Mayor Bloomberg pulled the trigger to clean out Zuccotti Park earlier this week after nearly two months of Occupy Wall Street protesters encamping there. While Bloomberg has been questioned and criticized for his tactics in breaking up the protest, let's just stop for a moment and imagine what would have happened were a certain former mayor still in charge. Because that certain former mayor wants you to think about him. Because that certain former mayor wants you to know that “disgruntled bums” and “leftover hippies from the ’60s and ’70s” (literally) have no place in NYC. Because Mayor of 9/11 Town Rudy Giuliani is not as big a fan of free speech as Bloomberg.
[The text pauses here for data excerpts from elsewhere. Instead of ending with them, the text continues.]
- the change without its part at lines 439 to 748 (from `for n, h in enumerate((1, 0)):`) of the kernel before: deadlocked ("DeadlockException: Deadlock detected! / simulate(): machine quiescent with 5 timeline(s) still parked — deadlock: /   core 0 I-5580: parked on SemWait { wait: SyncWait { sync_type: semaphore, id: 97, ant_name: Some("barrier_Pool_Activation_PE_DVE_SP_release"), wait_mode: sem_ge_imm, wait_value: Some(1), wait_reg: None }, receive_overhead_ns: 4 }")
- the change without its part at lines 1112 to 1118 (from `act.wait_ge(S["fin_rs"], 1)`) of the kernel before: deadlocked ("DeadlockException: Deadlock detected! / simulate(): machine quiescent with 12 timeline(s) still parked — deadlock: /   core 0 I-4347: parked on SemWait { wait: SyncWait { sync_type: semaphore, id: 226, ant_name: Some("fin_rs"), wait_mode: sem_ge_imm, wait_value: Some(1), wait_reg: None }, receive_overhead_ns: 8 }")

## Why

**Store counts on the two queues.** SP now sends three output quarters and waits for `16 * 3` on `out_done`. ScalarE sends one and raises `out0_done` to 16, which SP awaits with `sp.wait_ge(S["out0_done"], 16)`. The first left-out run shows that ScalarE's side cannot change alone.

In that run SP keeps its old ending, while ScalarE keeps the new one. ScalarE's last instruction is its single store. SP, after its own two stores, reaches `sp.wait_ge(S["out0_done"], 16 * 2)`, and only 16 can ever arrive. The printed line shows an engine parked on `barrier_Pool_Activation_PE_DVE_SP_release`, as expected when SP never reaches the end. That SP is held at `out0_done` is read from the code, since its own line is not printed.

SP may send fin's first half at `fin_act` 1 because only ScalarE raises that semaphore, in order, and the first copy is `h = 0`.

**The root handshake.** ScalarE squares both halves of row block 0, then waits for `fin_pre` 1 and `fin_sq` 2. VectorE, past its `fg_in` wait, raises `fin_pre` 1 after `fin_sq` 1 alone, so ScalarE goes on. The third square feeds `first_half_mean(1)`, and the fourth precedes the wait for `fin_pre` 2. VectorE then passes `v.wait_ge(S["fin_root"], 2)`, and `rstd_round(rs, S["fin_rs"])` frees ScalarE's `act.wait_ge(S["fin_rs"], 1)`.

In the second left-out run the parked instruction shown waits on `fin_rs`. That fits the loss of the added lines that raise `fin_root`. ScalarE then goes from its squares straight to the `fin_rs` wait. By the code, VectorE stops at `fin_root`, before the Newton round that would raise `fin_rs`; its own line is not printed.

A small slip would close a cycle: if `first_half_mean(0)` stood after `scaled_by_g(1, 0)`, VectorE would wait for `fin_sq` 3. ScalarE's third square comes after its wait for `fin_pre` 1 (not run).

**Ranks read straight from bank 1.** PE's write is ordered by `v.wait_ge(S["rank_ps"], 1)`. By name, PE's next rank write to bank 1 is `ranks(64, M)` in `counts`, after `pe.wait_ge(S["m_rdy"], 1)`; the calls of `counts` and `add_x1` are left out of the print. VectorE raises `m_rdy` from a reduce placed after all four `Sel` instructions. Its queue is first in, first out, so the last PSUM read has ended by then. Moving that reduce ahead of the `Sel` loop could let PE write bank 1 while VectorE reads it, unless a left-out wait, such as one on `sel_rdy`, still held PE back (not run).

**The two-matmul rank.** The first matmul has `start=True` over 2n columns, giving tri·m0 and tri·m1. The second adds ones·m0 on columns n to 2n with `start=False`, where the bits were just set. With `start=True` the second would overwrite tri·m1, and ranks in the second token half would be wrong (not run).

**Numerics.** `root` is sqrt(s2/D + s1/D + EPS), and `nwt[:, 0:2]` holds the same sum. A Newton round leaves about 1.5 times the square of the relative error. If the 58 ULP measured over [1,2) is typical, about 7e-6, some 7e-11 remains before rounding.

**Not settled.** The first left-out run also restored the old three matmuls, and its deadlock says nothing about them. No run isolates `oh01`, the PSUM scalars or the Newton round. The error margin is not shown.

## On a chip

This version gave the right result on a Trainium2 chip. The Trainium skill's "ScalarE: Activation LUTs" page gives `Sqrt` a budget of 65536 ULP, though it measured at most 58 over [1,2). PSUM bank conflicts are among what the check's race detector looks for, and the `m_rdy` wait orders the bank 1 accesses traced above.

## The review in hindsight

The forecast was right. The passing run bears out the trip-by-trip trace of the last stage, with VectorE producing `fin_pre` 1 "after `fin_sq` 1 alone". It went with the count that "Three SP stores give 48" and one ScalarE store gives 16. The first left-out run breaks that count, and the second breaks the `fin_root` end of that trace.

Giuliani gave Sean Hannity a lesson about the First Amendment on his radio show yesterday, and told him why he could have stopped the "terrible protests" from ever happening: “I would have stopped it on day one. I would have handled this differently. I took over a city that had had two riots in the two years before I was mayor. I didn't have a riot, because I didn't let it start." At certain points in the conversation, Giuliani seemed to imply that Bloomberg was soft for putting up with the protesters in the first place—but he gave him credit for "all the things he's done to continue what I started, and improve on them."

Among other things, he stressed that the protesters, whom Hannity describes as anti-Semitic, anti-American, and anti-capitalism, did not have a right to pitch tents, defecate on the streets, or disrupt other people: “You have no right to pitch a tent in the middle of New York City, I’m sorry. That is not the First Amendment.” Giuliani was particularly disgusted when he heard reports about violence in the park: "The minute you have any place where you have to put up a place [to] protect a woman against rape, then you've got to come in and get rid of those people. You can’t tolerate that in a civilized city.”

Earlier this month, Giuliani spoke at the Defending the American Dream Summit, where he called OWS the "millstone" around President Obama's neck, and asked: "How about you occupy a job. How about working? Working. Woohoo, working. I know that's tough. Woodstock is more fun, right? Woodstock is a lot more fun than working eight hours a day."

If you want to hear the whole interview for some reason, you can listen above—it takes up the first nine minutes of the conversation. Giuliani also condescendingly described watching the protesters on TV: "When I see them on television sometimes, particularly the older ones, it looks like I’m seeing the leftover effects of having taken too many drugs when they were 20 years old. They make no sense. They babble.” Yup, that sounds like our Giulia—wait! Could it be? A whole interview in which he doesn't invoke 9/11 once? Couldn't he have at least thrown in an awkward, ill-fitting anecdote?